Bodybuilding in Germany dates to at least 1812, and was focused around the gymnasium. Later it would develop a national governing organization that was internationally recognised. German competitors have competed in international competitions. Drug testing is done for the national championships.

== History ==
1812 saw the start of Turnverein by Friedrich Ludwig Jahn, which started the tradition of muscle building in Germany focused around the gymnasium. At least 1,500 gymnasiums existed in Germany by the 1870s with muscle mass building a component of what took place in them.

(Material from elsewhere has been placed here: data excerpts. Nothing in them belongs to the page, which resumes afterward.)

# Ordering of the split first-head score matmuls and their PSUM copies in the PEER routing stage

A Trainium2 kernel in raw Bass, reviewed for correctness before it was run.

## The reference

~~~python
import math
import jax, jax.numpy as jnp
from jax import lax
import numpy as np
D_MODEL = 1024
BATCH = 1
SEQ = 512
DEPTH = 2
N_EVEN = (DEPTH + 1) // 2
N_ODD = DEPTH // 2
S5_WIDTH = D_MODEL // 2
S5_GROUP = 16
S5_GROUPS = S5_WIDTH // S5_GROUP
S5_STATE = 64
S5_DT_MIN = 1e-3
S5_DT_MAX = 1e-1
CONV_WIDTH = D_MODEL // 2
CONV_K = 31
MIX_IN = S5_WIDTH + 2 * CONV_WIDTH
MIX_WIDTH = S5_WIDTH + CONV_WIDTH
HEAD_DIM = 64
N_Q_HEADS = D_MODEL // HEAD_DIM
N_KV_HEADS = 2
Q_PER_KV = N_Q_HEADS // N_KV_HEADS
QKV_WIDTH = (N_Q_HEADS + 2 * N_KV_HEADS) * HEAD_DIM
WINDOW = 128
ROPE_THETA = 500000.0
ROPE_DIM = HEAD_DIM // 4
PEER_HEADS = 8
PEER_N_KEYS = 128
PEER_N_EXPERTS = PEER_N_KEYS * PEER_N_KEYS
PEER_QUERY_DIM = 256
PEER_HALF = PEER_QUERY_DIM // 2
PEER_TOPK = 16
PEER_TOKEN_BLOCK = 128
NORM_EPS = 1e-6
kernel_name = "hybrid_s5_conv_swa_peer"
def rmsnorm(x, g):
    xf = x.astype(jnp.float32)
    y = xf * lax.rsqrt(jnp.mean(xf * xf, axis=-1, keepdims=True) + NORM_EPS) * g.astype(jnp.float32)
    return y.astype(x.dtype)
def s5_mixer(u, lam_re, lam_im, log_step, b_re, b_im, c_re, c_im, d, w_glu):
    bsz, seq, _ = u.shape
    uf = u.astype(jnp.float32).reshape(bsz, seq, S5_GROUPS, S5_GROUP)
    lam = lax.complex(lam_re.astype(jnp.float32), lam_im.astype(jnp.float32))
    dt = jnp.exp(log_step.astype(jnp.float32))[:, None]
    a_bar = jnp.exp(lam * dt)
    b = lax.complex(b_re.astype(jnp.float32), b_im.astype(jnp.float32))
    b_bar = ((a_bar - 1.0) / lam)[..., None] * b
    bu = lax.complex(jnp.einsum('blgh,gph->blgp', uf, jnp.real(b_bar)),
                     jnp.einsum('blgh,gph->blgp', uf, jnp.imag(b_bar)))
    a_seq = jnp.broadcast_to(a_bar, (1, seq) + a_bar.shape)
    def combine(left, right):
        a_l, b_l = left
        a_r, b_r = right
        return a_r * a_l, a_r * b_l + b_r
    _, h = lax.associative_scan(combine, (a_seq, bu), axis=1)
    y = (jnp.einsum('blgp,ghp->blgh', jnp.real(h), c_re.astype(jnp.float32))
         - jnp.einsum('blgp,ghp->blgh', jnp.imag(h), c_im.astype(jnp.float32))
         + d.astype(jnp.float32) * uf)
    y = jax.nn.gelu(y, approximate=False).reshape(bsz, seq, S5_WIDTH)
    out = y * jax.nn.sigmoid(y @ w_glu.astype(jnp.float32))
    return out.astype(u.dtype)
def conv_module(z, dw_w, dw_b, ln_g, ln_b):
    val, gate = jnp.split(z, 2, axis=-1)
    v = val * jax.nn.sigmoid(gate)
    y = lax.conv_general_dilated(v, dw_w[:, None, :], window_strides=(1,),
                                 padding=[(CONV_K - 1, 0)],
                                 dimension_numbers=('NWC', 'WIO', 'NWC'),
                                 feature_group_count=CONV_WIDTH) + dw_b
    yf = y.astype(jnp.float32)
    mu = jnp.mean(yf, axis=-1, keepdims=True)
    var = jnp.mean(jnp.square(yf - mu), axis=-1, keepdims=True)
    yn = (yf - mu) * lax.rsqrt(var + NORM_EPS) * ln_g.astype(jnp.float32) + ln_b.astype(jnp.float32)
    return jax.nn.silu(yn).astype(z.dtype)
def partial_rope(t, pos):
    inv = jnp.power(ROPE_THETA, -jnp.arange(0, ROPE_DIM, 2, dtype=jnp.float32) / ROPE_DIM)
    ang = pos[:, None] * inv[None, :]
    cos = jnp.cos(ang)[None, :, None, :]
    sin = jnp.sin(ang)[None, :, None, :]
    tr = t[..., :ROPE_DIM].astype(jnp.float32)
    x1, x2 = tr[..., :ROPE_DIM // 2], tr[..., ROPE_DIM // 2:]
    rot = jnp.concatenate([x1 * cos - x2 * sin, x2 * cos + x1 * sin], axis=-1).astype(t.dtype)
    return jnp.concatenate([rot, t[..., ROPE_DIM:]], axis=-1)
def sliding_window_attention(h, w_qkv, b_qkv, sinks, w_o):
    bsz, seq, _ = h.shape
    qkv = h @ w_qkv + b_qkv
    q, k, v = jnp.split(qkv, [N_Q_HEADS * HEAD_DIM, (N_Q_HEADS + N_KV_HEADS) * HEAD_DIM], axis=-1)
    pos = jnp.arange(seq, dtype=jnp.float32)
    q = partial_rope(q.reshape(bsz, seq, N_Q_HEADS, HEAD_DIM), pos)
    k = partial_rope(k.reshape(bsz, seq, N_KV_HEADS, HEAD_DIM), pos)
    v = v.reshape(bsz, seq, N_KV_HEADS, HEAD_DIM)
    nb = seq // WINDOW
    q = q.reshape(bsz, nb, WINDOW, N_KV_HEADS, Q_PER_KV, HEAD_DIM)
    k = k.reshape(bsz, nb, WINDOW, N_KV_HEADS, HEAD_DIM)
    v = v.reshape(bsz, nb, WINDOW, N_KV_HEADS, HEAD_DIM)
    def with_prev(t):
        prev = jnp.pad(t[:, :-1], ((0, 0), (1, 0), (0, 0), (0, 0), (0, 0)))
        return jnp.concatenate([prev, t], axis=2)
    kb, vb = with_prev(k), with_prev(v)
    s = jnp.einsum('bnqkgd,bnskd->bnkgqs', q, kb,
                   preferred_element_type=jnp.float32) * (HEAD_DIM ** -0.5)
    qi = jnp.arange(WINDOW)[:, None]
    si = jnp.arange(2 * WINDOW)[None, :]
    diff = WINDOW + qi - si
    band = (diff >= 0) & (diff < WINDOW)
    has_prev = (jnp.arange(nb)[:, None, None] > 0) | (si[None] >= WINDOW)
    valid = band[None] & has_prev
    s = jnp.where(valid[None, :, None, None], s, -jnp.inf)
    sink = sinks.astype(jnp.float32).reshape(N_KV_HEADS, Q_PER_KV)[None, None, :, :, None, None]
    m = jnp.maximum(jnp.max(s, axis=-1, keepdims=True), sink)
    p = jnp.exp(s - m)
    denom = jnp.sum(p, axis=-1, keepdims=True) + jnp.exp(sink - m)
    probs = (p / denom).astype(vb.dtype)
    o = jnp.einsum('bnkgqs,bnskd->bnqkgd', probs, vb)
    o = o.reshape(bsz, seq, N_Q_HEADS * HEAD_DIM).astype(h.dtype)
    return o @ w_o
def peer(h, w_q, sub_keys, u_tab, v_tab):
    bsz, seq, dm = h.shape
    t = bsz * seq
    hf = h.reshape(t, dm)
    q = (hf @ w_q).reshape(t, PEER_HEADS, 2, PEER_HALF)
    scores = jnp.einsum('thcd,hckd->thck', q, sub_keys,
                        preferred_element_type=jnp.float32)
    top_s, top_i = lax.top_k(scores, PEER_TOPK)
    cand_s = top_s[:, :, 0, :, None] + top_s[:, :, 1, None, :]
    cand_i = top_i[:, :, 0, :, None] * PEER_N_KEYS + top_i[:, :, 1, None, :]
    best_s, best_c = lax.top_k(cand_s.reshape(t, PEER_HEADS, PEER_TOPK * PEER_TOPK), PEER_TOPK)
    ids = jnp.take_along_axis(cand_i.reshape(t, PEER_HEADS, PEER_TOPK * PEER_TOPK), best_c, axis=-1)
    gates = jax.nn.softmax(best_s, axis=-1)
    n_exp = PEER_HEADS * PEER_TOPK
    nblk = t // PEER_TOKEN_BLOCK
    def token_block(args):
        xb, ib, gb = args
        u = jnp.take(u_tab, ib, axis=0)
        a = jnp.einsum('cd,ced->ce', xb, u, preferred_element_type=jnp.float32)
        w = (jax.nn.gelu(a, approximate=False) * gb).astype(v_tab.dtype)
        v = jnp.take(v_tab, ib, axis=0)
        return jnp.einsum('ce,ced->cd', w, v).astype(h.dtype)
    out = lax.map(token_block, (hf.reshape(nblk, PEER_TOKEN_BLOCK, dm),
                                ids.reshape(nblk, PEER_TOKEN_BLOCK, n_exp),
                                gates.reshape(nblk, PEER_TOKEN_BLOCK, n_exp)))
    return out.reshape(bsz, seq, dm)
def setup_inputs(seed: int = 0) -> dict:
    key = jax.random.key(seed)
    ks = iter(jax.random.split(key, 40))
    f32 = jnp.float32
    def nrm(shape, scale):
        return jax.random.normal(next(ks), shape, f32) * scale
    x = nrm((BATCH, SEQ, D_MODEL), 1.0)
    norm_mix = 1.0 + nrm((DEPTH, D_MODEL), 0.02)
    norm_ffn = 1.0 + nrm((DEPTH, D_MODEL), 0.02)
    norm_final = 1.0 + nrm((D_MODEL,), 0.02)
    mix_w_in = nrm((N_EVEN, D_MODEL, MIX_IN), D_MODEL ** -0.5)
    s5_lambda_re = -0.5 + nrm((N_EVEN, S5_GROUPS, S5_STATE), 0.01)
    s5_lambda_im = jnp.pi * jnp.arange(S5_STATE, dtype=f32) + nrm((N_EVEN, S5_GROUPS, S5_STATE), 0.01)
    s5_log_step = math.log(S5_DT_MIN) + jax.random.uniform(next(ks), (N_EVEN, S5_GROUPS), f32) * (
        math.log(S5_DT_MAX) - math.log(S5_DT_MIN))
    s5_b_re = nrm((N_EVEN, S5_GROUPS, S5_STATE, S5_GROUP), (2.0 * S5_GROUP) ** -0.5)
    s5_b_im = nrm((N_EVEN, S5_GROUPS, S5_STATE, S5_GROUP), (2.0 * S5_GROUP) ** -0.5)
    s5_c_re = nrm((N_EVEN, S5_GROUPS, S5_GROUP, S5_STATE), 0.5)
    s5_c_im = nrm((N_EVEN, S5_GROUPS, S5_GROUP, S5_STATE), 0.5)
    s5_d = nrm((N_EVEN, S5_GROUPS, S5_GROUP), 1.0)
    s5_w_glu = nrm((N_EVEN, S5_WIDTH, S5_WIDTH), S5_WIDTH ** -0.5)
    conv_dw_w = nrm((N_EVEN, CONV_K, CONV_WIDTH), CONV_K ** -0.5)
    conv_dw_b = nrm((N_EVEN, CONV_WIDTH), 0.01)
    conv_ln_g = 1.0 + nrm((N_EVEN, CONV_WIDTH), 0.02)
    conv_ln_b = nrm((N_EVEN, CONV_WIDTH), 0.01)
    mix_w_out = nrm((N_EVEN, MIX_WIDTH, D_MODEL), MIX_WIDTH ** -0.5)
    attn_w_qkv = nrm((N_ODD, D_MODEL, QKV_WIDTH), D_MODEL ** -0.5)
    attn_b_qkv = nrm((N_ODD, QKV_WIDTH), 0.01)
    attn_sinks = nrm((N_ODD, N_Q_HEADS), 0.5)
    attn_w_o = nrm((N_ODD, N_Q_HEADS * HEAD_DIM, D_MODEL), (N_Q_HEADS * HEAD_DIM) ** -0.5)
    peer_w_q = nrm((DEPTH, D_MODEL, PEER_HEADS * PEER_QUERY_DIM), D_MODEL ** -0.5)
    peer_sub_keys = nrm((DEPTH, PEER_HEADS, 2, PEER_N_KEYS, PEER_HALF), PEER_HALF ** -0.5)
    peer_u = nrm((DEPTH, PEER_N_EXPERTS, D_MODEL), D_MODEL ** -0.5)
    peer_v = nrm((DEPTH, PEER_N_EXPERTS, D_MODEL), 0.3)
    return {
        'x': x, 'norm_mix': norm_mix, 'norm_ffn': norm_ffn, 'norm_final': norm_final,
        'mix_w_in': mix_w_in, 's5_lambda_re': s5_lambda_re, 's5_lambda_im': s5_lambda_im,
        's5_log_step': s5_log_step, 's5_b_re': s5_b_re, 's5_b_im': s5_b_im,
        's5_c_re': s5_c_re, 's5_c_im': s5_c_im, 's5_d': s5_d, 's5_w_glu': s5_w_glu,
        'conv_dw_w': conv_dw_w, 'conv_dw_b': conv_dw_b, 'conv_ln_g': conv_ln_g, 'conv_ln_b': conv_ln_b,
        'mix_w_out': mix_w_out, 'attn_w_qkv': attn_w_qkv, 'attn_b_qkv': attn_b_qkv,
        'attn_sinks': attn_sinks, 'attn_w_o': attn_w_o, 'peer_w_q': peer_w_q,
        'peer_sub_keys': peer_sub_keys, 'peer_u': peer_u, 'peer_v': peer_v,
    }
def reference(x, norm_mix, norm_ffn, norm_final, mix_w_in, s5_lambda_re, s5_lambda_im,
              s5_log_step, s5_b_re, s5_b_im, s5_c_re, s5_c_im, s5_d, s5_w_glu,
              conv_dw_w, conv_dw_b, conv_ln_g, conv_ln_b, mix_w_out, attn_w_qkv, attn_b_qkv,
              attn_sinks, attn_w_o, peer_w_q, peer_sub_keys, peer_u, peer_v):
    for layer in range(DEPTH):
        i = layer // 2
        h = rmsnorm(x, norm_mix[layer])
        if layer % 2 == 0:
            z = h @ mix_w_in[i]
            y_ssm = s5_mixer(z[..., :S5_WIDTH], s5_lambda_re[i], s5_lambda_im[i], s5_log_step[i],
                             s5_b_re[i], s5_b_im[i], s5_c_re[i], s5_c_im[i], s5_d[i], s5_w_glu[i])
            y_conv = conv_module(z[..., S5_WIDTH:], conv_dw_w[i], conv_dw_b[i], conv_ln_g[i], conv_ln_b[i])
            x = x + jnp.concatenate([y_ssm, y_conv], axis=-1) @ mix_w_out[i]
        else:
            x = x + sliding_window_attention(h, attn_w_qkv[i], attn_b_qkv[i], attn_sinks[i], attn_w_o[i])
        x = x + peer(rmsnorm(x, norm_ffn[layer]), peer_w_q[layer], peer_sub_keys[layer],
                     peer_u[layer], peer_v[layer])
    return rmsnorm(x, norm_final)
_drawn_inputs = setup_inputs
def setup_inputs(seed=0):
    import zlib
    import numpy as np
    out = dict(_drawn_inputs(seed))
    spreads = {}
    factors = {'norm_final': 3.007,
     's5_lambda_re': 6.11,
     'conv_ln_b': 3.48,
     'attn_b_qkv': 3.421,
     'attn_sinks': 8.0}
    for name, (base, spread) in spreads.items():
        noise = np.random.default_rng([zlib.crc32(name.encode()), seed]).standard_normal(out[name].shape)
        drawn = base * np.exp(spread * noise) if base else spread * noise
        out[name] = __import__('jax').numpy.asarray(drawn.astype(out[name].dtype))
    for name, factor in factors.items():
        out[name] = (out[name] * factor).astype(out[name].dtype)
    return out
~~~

The 1992 edition of the Ms. Olympia contest was held in Chicago, Illinois with 20 competitors, including at least one from Germany. In 2003, the German National Bodybuilding and Fitness Federation was founded by Berend Breitenstein. In 2003, the German National Bodybuilding and Fitness Federation became affiliated with the World Natural Bodybuilding Federation. Frank Guenther won the men's world championship in 2003. In 2004, the German National Bodybuilding and Fitness Federation organized the German National Bodybuilding Championships. Frank Kaeger won the men's world championship in 2007. In 2009, German competitor Sabine Streubel won the WNBF Pro World Championships in the women's category. In 2012, the German National Bodybuilding and Fitness Federation became affiliated with the Drug Free Athletes Coalition and severed its relationship with the World Natural Bodybuilding Federation.

== Drug testing ==
The German National Bodybuilding Championships test competitors using a polygraph, and urine analysis for all winners.

== Governance ==
Germany has an organization that is a member of the European Bodybuilding and Fitness Federation. The country has a national organization that is a recognized by the International Federation of Bodybuilding and Fitness as a national federation, representing the country's bodybuilding community.